式(1)におけるXは酸素原子、硫黄原子及びセレン原子を表し、酸素原子であることが好ましい。
式(1)におけるYは置換基を有していても良い芳香族残基、置換基を有していても良い有機金属錯体残基を表す。
【0015】
上記において、「置換基を有していても良い芳香族残基」における芳香族基としては、芳香環から水素原子1個を除いた基を意味し、芳香環としては例えばベンゼン、ナフタレン、アントラセン、フェナンスレン、ピレン、ペリレン、テリレン等の芳香族炭化水素環、インデン、アズレン、ピリジン、ピラジン、ピリミジン、ピラゾール、ピラゾリジン、チアゾリジン、オキサゾリジン、ピラン、クロメン、ピロール、ピロリジン、ベンゾイミダゾール、イミダゾリン、イミダゾリジン、イミダゾール、ピラゾール、トリアゾール、トリアジン、ジアゾール、インドリン、チオフェン、チエノチオフェン、フラン、オキサゾール、オキサジアゾール、チアジン、チアゾール、インドール、ベンゾチアゾール、ベンゾチアジアゾール、ナフトチアゾール、ベンゾオキサゾール、ナフトオキサゾール、インドレニン、ベンゾインドレニン、ピラジン、キノリン、クマリン、キナゾリン等の複素環型芳香環、フルオレン、カルバゾール等の縮合型芳香環等が挙げられ、炭素数5乃至16の芳香環(芳香環及び芳香環を含む縮合環)を有する芳香族残基であることが好ましい。
【0016】
また、上記において「置換基を有していても良い有機金属錯体残基」における有機金属錯体残基としては、有機金属錯体から水素原子1個を除いた基を意味し、有機金属錯体としては例えば、含金ポルフィリン錯体(鉄、銅、アルミニウム、コバルト、ニッケル、ルテニウム、イリジウム、銀、チタン及び珪素を中心金属とする含金ポルフィリン)、フタロシアニン錯体(鉄、銅、アルミニウム、コバルト、ニッケル、ルテニウム、イリジウム、銀、チタン及び珪素を中心金属とするフタロシアニン)、ビピリジル錯体(ルテニウム、オキソニウム、イリジウムと[2,2’]ビピリジルとの錯体)、フェロセン、ルテノセン、チタノセン、ジルコノセン等が挙げられる。
【0017】
「置換基を有していてもよい芳香族残基」及び「置換基を有していても良い有機金属錯体残基」における置換基としては、特に制限はないが、スルホン酸基、スルファモイル基、シアノ基、イソシアノ基、チオシアナト基、イソチオシアナト基、ニトロ基、ニトロシル基、ハロゲン原子、ヒドロキシル基、リン酸基、リン酸エステル基、置換もしくは非置換アミノ基、置換されていても良いメルカプト基、置換されていても良いアミド基、置換基を有していても良いアルコキシ基、置換基を有していても良いアリールオキシ基、カルボキシル基、カルバモイル基、アシル基、アルデヒド基、アルコキシカルボニル基等の置換カルボニル基、置換基を有していても良い芳香族残基、置換基を有していても良い脂肪族炭化水素残基等が挙げられる。
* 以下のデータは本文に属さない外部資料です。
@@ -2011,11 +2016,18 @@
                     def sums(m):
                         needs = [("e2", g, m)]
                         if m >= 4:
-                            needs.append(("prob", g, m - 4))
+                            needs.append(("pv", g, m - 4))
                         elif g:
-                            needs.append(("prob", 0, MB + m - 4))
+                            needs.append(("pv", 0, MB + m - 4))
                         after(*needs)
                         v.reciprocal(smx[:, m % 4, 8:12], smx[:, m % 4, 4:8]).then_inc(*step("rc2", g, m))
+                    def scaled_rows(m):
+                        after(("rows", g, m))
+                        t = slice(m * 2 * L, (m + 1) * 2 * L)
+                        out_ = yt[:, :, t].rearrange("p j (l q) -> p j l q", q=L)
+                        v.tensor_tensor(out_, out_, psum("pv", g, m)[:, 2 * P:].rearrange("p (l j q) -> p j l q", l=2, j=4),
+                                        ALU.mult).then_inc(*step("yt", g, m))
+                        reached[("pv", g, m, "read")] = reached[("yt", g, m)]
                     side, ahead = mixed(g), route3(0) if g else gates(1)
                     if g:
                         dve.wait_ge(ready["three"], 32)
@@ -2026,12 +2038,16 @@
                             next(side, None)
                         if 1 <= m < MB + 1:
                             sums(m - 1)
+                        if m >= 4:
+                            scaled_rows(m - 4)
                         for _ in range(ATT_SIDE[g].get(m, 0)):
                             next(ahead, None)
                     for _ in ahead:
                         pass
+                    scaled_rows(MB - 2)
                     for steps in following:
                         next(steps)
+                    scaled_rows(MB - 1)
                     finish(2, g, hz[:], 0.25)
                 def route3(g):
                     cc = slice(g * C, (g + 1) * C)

ハロゲン原子としてはフッ素、塩素、臭素、ヨウ素等の原子が挙げられる。リン酸エステル基としてはリン酸(炭素数1ないし4の)アルキルエステル基等が挙げられる。置換もしくは非置換アミノ基としては、アミノ基、モノ又はジメチルアミノ基、モノ又はジエチルアミノ基、モノ又はジプロピルアミノ基等のアルキル置換アミノ基、モノ又はジフェニルアミノ基、モノ又はジナフチルアミノ基等の芳香族置換アミノ基、モノアルキルモノフェニルアミノ基等のアルキル基と芳香族炭化水素残基が一つずつ置換したアミノ基又はベンジルアミノ基、またアセチルアミノ基、フェニルアセチルアミノ基等が挙げられる。置換されていても良いメルカプト基としてはメルカプト基、アルキルメルカプト基、フェニルメルカプト基等が挙げられる。置換されていても良いアミド基としてはアミド基、アルキルアミド基、アリールアミド基等が挙げられる。アルコキシ基とは、下記脂肪族炭化水素残基と酸素原子との結合によりなる基を意味し、例えばメトキシ基、エトキシ基、ブトキシ基、tert-ブトキシ基等が挙げられ、また、上記において置換基を有していてもよいアリールオキシ基としては、フェノキシ基、ナフトキシ基等が挙げられ、これらはフェニル基、メチル基を置換基として有していても良い。置換基としては、置換基を有していてもよい芳香族残基の項で述べたものと同様でよい。アシル基としては、例えば炭素数1乃至10のアルキルカルボニル基、アリールカルボニル基等が挙げられ、好ましくは炭素数1乃至4のアルキルカルボニル基で具体的にはアセチル基、トリフルオロメチルカルボニル基、ペンタフルオロエチルカルボニル基、プロピオニル基等が挙げられる。アルコキシカルボニル基としては例えば炭素数1乃至10のアルコキシカルボニル基等が挙げられる。置換基を有していても良い芳香族残基としてはそれぞれ前記と同様でよい。
【0018】
又、上記において、「置換基を有していても良い脂肪族炭化水素残基」における脂肪族炭化水素残基としては飽和及び不飽和の直鎖、分岐及び環状のアルキル基が挙げられ、炭素数は1から36が好ましく、さらに好ましくは炭素数が1から20であるものが挙げられる。環状のものとして例えば炭素数3乃至8のシクロアルキルなどが挙げられる。具体的な例としてはメチル基、エチル基、n−プロピル基、iso−プロピル基、n−ブチル基、iso−ブチル基、ter−ブチル基、オクチル基、オクタデシル基、イソプロピル基、シクロヘキシル基、プロペニル基、ペンチニル基、ブテニル基、ヘキセニル基、ヘキサジエニル基、イソプロペニル基、イソへキセニル基、シクロへキセニル基、シクロペンタジエニル基、エチニル基、プロピニル基、ペンチニル基、へキシニル基、イソへキシニル基、シクロへキシニル基等が挙げられる。
【0019】
「置換基を有していても良い脂肪族炭化水素残基」における置換基としては、特に限定されないが、上記「置換基を有していてもよい芳香族残基」及び「置換基を有していても良い有機金属錯体残基」における置換基と同様でよい。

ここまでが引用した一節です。